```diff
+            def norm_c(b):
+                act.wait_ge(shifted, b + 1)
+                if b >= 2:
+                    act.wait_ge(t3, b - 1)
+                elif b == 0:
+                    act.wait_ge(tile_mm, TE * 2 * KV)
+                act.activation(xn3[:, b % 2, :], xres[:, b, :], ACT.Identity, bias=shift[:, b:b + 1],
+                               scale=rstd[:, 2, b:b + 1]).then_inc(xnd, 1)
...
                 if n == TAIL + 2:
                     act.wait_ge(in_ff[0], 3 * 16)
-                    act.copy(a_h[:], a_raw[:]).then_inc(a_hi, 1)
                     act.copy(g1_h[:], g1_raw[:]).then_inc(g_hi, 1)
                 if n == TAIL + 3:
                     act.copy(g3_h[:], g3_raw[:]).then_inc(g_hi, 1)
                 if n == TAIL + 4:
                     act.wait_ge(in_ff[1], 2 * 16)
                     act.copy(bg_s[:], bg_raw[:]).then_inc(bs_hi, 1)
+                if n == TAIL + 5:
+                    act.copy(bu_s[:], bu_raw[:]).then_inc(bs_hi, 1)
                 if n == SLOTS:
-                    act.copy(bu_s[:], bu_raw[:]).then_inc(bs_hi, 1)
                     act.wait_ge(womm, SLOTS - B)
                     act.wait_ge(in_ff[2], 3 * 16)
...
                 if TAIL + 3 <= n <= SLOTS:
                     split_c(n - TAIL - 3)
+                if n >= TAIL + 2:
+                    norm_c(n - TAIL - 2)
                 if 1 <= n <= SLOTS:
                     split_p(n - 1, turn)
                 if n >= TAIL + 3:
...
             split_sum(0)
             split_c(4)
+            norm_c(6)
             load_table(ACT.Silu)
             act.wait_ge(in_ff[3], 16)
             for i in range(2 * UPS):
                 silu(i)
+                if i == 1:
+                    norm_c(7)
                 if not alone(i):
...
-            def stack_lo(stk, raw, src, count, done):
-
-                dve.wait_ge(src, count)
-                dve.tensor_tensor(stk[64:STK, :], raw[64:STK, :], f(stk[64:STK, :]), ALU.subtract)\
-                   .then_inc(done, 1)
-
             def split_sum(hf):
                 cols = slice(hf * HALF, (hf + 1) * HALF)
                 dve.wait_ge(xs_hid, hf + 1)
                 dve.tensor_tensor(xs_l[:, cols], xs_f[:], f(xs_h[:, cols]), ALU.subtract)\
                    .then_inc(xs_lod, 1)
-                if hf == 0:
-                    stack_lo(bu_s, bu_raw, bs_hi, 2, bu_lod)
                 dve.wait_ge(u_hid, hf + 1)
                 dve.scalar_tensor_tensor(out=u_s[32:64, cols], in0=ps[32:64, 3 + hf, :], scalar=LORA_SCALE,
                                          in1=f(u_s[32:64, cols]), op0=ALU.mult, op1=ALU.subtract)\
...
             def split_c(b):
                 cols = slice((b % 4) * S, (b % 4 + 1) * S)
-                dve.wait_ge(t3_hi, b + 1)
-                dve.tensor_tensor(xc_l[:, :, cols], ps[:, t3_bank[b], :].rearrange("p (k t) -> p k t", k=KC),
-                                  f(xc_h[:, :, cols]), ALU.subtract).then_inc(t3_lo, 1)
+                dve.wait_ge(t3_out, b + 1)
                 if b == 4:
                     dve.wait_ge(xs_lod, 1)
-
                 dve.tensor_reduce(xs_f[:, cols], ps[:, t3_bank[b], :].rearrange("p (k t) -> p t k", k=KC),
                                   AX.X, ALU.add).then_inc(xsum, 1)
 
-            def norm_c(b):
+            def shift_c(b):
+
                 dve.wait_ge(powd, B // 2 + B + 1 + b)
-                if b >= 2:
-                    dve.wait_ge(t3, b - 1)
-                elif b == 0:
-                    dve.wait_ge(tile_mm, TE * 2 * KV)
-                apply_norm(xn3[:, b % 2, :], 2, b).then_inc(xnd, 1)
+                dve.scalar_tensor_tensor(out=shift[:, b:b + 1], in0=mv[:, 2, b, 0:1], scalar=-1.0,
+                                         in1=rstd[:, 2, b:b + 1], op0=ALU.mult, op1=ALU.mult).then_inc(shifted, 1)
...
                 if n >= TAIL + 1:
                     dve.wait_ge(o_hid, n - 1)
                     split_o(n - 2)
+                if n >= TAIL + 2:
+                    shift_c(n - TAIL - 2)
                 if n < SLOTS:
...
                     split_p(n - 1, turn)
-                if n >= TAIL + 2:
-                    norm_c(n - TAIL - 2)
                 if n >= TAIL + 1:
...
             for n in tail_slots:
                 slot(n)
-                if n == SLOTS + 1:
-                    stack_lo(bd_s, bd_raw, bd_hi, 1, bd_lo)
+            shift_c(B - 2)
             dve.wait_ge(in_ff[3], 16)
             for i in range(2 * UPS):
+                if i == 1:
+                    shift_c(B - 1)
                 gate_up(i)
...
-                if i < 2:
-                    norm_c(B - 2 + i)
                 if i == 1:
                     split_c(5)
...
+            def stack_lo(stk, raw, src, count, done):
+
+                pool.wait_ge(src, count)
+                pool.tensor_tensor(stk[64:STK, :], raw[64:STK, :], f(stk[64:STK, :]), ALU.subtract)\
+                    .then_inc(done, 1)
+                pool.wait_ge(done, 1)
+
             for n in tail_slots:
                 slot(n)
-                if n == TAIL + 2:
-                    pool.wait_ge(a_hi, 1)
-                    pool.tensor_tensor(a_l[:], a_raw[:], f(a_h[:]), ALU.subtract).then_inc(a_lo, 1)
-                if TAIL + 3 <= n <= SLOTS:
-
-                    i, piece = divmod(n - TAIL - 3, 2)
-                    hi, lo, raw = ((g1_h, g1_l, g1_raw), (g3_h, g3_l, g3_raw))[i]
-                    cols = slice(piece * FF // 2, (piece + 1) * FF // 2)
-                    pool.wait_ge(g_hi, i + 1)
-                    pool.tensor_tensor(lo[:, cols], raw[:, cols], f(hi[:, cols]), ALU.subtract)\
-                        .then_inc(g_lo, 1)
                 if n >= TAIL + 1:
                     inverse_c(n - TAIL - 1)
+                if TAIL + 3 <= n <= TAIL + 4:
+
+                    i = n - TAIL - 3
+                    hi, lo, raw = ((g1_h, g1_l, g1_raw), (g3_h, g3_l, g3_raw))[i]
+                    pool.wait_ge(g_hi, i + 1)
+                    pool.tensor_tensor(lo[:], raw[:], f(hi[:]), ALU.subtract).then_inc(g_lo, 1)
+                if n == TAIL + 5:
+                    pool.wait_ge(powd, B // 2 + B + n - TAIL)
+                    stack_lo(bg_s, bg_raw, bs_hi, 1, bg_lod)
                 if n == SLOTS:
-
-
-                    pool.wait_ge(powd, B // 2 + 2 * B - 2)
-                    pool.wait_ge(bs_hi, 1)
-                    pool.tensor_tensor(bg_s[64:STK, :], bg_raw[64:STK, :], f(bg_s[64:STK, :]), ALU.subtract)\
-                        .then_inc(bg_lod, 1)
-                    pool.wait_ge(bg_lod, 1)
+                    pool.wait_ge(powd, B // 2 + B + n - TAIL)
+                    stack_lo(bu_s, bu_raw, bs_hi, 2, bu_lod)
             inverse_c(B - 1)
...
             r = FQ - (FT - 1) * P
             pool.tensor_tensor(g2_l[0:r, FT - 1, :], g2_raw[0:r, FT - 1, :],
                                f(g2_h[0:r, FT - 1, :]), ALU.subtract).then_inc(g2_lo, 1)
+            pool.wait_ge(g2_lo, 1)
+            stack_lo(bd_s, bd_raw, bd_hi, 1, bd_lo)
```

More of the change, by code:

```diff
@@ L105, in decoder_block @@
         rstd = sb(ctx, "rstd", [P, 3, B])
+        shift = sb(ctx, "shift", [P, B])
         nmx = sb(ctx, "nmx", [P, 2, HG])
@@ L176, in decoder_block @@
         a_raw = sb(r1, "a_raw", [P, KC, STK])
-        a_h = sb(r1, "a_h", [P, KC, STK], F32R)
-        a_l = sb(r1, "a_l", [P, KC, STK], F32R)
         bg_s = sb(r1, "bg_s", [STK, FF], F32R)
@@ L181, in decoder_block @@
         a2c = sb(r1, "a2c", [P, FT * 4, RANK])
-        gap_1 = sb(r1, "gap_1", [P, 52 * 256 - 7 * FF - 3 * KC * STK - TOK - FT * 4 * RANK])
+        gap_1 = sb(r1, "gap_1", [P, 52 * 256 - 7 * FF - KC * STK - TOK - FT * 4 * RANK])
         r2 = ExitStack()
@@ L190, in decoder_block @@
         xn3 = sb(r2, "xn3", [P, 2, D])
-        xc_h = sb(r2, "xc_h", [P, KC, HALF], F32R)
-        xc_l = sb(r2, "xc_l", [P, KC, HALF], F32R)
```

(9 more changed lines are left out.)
════════════════
▶ Work instructions:
Look through the entries above and report each line where the string "RANK" occurs.

▶ Written response:
         a2c = sb(r1, "a2c", [P, FT * 4, RANK])
-        gap_1 = sb(r1, "gap_1", [P, 52 * 256 - 7 * FF - 3 * KC * STK - TOK - FT * 4 * RANK])
+        gap_1 = sb(r1, "gap_1", [P, 52 * 256 - 7 * FF - KC * STK - TOK - FT * 4 * RANK])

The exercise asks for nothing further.